SUPPLIED MATERIAL:
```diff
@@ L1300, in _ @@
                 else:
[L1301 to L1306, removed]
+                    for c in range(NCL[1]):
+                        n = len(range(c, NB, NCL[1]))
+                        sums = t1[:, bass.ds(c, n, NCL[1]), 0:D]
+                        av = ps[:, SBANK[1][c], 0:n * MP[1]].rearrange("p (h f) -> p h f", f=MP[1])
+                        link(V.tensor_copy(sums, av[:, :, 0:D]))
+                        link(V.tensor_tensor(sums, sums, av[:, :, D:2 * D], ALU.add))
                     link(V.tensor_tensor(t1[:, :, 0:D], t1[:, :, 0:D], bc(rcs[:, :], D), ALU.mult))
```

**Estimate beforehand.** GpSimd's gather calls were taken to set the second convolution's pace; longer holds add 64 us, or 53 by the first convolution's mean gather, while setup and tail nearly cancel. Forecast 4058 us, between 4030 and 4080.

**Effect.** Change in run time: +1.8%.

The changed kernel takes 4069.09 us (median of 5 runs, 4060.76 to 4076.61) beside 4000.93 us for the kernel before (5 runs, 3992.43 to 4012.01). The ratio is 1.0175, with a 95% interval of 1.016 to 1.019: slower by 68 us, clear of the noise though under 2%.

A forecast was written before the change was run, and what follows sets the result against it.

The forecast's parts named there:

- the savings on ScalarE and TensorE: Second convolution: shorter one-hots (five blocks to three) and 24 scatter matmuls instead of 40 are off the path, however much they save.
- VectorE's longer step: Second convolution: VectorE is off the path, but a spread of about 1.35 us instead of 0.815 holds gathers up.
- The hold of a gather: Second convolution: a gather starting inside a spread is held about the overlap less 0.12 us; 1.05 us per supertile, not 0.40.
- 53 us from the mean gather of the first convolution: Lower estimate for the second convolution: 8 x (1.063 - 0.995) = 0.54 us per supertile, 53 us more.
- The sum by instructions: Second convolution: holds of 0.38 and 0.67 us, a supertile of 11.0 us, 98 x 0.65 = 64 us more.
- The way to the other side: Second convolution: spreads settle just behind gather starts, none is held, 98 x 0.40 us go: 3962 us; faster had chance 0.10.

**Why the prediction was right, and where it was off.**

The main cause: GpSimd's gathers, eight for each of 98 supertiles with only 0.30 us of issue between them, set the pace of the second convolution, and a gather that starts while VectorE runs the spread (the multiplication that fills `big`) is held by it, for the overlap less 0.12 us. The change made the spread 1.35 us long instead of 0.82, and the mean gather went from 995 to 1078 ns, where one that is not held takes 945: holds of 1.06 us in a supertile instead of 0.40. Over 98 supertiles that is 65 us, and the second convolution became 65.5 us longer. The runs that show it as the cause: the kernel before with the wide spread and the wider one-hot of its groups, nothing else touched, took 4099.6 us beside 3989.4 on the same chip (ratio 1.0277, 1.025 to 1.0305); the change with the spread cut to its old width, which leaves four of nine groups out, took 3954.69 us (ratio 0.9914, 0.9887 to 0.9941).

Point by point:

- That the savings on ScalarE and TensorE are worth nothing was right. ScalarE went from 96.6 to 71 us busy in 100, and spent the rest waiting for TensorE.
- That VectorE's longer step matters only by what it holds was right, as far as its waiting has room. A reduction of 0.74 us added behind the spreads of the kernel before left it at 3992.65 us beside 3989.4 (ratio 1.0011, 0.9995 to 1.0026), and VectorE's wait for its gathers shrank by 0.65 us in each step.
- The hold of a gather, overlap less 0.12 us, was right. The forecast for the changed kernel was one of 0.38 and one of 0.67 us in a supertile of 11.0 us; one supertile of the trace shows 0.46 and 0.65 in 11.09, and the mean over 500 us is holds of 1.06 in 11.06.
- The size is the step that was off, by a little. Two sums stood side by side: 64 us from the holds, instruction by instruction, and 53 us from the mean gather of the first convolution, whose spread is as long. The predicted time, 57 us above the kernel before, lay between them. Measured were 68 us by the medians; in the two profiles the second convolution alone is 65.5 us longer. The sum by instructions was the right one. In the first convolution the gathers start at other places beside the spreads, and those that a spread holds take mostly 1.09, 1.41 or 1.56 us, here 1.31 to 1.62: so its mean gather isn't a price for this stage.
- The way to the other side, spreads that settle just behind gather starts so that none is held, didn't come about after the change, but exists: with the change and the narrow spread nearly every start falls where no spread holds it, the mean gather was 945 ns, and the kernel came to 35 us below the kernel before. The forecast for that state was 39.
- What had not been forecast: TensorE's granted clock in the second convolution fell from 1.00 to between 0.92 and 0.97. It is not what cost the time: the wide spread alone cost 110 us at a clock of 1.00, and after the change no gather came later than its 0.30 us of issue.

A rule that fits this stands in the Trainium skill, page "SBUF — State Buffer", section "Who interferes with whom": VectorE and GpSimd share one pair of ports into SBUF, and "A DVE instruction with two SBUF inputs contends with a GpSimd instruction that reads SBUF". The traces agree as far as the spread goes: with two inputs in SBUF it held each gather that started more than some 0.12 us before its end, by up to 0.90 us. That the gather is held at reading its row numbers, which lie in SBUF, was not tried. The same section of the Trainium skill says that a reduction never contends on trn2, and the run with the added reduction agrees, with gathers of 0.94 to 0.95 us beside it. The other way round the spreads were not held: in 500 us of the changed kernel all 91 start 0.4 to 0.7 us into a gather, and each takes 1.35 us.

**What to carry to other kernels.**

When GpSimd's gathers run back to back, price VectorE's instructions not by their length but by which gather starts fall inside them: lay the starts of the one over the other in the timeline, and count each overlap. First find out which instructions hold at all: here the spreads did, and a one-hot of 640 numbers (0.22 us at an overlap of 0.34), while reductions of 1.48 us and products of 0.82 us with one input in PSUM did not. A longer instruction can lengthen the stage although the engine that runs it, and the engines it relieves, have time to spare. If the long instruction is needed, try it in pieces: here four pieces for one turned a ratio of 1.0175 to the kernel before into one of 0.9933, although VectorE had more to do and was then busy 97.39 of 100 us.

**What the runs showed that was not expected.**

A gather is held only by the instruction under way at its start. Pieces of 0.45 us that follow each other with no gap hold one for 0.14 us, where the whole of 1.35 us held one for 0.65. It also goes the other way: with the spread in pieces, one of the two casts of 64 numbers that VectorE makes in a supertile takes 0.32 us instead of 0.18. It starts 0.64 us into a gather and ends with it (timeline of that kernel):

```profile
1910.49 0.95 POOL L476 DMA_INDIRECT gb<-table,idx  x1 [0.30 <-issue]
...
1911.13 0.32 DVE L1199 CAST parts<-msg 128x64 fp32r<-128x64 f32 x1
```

HOW TO COMPLETE THIS TASK: Within the data above, the lines from the one with "- The way to the other side, spreads" to the one with "A rule that" must be repeated exactly; no other line belongs in the answer.

EXERCISE SOLUTION:
- The way to the other side, spreads that settle just behind gather starts so that none is held, didn't come about after the change, but exists: with the change and the narrow spread nearly every start falls where no spread holds it, the mean gather was 945 ns, and the kernel came to 35 us below the kernel before. The forecast for that state was 39.
- What had not been forecast: TensorE's granted clock in the second convolution fell from 1.00 to between 0.92 and 0.97. It is not what cost the time: the wide spread alone cost 110 us at a clock of 1.00, and after the change no gather came later than its 0.30 us of issue.

A rule that fits this stands in the Trainium skill, page "SBUF — State Buffer", section "Who interferes with whom": VectorE and GpSimd share one pair of ports into SBUF, and "A DVE instruction with two SBUF inputs contends with a GpSimd instruction that reads SBUF". The traces agree as far as the spread goes: with two inputs in SBUF it held each gather that started more than some 0.12 us before its end, by up to 0.90 us. That the gather is held at reading its row numbers, which lie in SBUF, was not tried. The same section of the Trainium skill says that a reduction never contends on trn2, and the run with the added reduction agrees, with gathers of 0.94 to 0.95 us beside it. The other way round the spreads were not held: in 500 us of the changed kernel all 91 start 0.4 to 0.7 us into a gather, and each takes 1.35 us.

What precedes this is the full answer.